After Market Rebound, Should Investors Think Defensively?

Early this week, the S&P 500 Index1 retouched its record high set before the pandemic and quarantine sent stocks into bear market territory for the first time in 11 years.

While markets have swiftly rebounded, the economy has not. Fiscal and monetary stimulus have buoyed markets and offered a near-term safety net for businesses and the unemployed, but the global economy remains on unstable footing. Unemployment is high, and consumers and businesses remain cautious about the future. Changes in consumer behavior during and after the pandemic could also present permanent headwinds to some industries.

Beyond a still fragile economy, November’s presidential election could present yet another source of volatility for stocks. Against this backdrop, we believe investors should assess the ability of their equity strategies to withstand market downturns.
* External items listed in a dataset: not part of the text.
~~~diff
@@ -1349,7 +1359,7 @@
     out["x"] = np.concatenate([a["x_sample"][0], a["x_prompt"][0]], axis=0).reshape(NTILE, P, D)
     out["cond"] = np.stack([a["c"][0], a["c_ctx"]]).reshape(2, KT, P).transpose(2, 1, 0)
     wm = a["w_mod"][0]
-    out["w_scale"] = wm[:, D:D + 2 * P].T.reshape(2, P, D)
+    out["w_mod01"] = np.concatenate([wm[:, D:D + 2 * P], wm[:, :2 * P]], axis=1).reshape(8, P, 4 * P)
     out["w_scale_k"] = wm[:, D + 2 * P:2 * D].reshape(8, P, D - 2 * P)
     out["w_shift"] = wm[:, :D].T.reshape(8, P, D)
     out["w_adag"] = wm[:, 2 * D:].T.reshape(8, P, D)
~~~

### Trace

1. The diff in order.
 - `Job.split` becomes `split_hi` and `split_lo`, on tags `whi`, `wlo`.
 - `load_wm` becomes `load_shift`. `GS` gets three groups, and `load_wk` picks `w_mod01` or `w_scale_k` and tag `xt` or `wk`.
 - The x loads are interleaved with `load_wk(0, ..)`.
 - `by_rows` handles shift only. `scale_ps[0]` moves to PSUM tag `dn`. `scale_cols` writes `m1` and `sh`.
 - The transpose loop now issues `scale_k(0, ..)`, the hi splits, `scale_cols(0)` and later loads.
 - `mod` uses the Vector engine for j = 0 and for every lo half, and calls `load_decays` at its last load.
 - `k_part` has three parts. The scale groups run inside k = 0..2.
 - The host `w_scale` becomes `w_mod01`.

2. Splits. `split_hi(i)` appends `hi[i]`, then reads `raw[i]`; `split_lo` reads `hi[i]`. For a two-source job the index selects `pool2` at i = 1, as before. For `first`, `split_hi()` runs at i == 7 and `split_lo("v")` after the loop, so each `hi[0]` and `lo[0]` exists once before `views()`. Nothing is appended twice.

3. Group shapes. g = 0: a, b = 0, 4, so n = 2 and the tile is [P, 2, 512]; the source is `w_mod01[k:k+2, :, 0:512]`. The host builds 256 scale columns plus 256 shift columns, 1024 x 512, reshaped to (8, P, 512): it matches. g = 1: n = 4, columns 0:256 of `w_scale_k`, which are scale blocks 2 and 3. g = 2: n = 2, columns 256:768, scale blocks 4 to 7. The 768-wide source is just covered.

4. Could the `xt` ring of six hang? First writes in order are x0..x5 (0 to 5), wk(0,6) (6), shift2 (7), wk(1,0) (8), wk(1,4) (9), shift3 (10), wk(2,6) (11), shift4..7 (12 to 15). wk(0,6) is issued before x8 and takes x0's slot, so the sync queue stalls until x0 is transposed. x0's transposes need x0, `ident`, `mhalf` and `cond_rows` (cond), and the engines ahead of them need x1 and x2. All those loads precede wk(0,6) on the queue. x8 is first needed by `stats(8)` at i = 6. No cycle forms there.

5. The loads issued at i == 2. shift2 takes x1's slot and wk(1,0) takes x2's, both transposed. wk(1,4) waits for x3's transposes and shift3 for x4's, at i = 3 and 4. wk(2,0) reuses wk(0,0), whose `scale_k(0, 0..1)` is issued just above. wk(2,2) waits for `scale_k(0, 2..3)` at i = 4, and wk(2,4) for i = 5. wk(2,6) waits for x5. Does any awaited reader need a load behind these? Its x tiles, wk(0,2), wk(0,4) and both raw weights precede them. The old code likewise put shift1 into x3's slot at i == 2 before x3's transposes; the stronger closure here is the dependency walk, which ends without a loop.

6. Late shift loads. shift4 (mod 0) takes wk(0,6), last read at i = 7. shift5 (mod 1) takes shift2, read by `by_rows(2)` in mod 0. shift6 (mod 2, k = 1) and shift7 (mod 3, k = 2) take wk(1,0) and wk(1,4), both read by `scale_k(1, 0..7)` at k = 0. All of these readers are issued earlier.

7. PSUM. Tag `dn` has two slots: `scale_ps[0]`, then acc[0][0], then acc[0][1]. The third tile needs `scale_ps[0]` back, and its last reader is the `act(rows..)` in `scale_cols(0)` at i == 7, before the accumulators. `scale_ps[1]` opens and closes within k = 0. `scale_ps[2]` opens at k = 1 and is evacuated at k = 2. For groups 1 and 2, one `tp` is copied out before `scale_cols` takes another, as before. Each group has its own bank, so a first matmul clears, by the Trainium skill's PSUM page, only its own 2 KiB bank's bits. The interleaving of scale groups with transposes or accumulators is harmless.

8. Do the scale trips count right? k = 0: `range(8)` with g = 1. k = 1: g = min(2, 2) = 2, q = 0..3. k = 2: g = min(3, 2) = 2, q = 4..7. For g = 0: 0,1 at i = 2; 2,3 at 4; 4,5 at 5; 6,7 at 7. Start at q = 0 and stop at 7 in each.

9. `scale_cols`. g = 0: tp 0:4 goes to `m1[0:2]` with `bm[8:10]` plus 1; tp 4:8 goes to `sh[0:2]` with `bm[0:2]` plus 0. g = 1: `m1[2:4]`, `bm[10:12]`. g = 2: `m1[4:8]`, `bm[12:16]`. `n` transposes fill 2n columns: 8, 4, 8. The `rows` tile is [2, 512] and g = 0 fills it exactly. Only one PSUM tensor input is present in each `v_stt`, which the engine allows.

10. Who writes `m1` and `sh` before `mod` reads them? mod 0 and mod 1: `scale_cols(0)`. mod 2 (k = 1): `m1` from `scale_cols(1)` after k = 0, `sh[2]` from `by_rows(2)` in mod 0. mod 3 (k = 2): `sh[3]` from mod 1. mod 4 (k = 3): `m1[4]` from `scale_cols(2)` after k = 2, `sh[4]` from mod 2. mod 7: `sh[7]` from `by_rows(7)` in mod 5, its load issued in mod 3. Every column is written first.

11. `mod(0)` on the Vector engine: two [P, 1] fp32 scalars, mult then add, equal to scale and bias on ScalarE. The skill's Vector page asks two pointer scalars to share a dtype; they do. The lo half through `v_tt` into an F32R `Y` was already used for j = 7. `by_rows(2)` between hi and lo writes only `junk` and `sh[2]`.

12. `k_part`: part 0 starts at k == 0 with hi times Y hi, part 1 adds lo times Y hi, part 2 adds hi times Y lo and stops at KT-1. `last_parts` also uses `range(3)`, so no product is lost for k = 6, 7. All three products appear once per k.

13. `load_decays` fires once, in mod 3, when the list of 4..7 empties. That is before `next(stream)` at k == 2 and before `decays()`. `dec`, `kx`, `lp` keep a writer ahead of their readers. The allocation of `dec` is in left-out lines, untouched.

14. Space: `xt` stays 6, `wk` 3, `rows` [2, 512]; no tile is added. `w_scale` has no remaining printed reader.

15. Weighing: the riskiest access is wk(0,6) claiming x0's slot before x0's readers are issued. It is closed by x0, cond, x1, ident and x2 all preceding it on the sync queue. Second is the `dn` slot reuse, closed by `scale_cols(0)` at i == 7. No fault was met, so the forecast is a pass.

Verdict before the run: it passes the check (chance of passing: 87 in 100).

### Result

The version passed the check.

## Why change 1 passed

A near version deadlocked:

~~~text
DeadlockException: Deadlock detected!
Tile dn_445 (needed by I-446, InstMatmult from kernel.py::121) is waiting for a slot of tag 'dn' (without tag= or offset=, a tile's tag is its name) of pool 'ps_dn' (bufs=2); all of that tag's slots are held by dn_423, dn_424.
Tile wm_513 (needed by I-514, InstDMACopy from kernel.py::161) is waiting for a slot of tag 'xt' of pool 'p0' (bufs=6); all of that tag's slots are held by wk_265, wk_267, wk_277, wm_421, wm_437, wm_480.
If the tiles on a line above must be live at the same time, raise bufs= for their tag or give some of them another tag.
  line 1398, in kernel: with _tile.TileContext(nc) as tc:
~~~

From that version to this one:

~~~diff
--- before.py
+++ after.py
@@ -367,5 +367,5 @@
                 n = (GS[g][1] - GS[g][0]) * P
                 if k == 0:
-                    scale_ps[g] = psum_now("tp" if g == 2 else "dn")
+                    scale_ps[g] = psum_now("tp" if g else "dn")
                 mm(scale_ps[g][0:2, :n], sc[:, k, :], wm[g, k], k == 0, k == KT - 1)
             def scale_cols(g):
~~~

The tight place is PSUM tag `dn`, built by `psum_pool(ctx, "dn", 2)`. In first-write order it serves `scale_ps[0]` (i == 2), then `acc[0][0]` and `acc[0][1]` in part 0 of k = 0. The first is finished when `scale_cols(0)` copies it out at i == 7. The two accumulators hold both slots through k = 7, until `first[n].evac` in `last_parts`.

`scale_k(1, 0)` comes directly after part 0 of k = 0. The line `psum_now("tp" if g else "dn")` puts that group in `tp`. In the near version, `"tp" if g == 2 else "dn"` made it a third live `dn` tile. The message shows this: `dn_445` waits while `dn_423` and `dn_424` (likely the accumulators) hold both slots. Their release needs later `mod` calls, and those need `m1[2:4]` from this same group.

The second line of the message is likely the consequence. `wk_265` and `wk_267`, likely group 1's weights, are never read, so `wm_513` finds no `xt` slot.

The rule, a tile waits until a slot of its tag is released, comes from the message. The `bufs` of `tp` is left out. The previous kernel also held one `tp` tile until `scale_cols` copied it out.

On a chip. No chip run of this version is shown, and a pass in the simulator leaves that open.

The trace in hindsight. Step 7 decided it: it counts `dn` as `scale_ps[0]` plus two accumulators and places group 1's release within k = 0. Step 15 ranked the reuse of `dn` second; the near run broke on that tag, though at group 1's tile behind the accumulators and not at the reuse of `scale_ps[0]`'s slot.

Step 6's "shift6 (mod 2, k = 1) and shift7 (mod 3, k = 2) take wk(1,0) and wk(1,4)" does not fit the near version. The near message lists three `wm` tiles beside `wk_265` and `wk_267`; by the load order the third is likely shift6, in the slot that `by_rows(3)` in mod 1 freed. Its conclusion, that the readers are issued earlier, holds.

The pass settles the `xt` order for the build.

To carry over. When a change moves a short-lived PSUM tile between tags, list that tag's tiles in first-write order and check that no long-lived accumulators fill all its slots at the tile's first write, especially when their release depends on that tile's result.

Buoyant markets have erased memories of the prior decade but the 8½-year period from September 1, 2000 through February 28, 2009 included two bear markets and a cumulative loss of -43.5% for the S&P 500 Index. Brutal indeed. Reaves’ Long Term Value Strategy2 was up 20.2% during the same time period by staying true to its process and investing in defensive, essential service infrastructure companies.

As part of a recent Q&A that focused on our Firm’s unique approach to essential service investing, Reaves’ CEO Jay Rhame explained how our strategies have provided consistent downside protection and what that has meant to long-term returns:

“The consistency of our downside protection comes by design. The types of companies we buy are naturally defensive investments. They provide non-discretionary, essential services with lower risk of earnings declines, even in recessions. Investors flock to these sectors in times of uncertainty. At Reaves, we take it a step further by doing all we can to understand the potential downside risks of each stock being considered for the portfolio. Our mantra has always been that if we accurately assess the amount of risk we take on, the upside will take care of itself … The focus on appropriate risk-taking has meant that Reaves has performed well in times of stress for the broad market.”

To read more about Reaves’ strategies, including the strategic role they provide within an equity portfolio and the Firm’s focus on essential service investing, download the full Q&A.

Q&A with the CEO & Co-Portfolio Manager of Reaves Asset Management, Jay Rhame


Reaves Asset Management is an investment adviser registered with the Securities and Exchange Commission under the Investment Advisers Act of 1940. Registration does not imply any skill or training. Reaves is a privately held, independently owned “S” corporation organized under the laws of the State of Delaware.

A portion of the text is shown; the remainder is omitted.